ああ、あんな寝落ち寸前みたいな状況で通話しなきゃ良かった。なんて思っていた、その時。

 「葵ー! 迎えに来たぞー」

 いつも啓発書ばっか貸してくる意識高い系の極みみたいな人だけど、今は後光が指した救世主に見えた。Subterraneanのメンバー、琴也くんが沢山の紙袋を持って立っている。隣には御影ちゃんもくっついていて、救われたと思って安堵する。

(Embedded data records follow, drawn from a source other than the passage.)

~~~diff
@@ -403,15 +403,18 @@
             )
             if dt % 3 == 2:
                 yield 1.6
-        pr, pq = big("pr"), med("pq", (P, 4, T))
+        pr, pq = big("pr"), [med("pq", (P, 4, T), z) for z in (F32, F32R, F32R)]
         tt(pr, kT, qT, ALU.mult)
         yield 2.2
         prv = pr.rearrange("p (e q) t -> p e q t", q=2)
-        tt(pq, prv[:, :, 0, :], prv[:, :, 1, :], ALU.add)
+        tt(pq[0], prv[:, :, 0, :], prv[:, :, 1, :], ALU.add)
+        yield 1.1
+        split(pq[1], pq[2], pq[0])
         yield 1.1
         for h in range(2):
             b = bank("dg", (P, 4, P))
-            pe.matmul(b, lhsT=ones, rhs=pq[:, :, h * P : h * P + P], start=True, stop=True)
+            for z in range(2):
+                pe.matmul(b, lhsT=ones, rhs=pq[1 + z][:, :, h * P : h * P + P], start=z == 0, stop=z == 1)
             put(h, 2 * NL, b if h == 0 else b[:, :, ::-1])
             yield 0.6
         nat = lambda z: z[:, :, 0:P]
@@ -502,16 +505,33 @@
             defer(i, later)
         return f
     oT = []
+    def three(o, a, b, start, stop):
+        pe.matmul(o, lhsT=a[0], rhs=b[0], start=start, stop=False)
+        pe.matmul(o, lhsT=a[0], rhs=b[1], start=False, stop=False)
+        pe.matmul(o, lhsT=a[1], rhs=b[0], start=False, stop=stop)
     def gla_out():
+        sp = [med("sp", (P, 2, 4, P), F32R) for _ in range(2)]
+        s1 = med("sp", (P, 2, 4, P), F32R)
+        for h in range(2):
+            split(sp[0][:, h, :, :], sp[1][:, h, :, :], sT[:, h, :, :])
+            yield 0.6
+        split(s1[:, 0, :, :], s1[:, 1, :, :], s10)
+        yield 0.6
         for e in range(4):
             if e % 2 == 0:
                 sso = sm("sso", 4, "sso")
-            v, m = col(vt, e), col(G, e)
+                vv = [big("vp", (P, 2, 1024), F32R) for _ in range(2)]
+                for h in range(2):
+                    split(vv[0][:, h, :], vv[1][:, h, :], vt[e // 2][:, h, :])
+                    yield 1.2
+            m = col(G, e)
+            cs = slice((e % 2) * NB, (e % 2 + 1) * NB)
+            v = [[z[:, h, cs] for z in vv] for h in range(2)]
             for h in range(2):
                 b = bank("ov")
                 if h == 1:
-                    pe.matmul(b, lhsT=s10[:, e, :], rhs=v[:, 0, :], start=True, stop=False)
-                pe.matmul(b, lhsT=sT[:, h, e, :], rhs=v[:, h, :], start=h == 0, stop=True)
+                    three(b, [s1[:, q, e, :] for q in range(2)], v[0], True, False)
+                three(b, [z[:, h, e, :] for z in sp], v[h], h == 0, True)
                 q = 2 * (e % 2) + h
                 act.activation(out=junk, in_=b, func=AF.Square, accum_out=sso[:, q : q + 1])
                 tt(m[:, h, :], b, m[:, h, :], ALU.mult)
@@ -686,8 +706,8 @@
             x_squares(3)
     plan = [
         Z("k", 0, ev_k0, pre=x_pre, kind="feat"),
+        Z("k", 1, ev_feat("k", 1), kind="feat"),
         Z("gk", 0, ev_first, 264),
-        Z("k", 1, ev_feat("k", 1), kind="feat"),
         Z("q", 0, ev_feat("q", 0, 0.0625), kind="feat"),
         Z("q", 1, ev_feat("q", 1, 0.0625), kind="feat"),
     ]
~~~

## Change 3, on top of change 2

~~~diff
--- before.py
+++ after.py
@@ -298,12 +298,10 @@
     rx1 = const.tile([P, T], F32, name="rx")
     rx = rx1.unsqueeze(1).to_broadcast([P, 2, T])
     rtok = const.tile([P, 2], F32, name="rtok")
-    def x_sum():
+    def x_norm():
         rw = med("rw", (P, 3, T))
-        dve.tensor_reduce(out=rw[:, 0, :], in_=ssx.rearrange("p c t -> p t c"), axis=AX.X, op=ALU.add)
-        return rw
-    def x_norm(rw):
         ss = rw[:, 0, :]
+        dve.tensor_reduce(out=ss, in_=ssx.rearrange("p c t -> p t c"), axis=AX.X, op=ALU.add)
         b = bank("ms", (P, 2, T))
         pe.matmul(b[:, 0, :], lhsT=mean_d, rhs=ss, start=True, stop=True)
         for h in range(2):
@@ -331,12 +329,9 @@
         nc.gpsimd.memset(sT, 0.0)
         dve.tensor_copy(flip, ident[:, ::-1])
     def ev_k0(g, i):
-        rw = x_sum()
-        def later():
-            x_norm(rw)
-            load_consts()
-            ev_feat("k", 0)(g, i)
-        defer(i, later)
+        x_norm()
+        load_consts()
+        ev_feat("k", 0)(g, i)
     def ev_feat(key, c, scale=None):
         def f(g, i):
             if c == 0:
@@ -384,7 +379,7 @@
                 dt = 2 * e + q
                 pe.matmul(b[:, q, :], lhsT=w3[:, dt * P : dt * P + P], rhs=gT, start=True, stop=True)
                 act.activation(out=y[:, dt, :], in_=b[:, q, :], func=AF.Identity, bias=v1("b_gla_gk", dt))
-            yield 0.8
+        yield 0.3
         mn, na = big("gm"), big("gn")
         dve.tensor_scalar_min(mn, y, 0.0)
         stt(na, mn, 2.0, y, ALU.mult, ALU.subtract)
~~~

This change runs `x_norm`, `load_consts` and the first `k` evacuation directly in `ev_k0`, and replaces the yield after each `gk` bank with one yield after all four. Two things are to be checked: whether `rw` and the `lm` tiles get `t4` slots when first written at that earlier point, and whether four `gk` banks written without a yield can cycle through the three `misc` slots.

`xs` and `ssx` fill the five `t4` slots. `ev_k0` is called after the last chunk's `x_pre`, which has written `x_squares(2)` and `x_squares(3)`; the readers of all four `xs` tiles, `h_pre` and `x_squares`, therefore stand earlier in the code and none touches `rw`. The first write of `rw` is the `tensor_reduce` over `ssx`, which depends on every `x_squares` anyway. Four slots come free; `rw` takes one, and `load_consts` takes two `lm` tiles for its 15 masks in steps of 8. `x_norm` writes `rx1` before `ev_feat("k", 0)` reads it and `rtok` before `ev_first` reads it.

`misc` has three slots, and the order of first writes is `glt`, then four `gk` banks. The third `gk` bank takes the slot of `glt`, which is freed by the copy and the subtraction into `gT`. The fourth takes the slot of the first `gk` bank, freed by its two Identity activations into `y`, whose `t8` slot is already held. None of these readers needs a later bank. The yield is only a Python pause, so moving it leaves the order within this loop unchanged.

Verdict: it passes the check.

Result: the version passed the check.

 「三人ともごめんねっ? 葵ちゃん、あの人が彼氏なの! でも今日は楽しかったからまた遊んで欲しいなぁ、じゃあね〜!」

 急いで車に飛び乗る。三人は驚いていたのか怒っていたのか分かんないけど、たぶんこの後に及んでも可愛い葵ちゃんに見とれてる。助手席に紙袋をたくさん積んで、隣に御影ちゃんを乗せて、琴也くんの運転する車は動き出した。千葉ニュータウン中央駅前に三人を残して、車はSubterranean共同スタジオへと走り出す。

 「葵ちゃん、またいっぱい洋服買ったの?」

 お人形のような御影ちゃんが、助手席の紙袋を見て言う。ちらりと見えたワンピースのタグには、5万7000円って書いてある。
 あの調子なら、ちょっと言い訳すればまた引っ掛けられそうだ。御影ちゃんとアリスちゃんも連れていけば尚更ね。営業スマイルではない本心の笑顔を浮かべて、御影ちゃんに言う。

 「今度は御影ちゃんも一緒に行こ。アリスちゃんも連れてさ」

 よくわかっていなさそうな御影ちゃんが頷く。ECHO、本当にいいバンドだからもっと売れればいいのになぁ。そう言うと、大体を察した琴也くんにため息をつかれた。街の中心部を出た車は、スタジオに向かって進んでいく。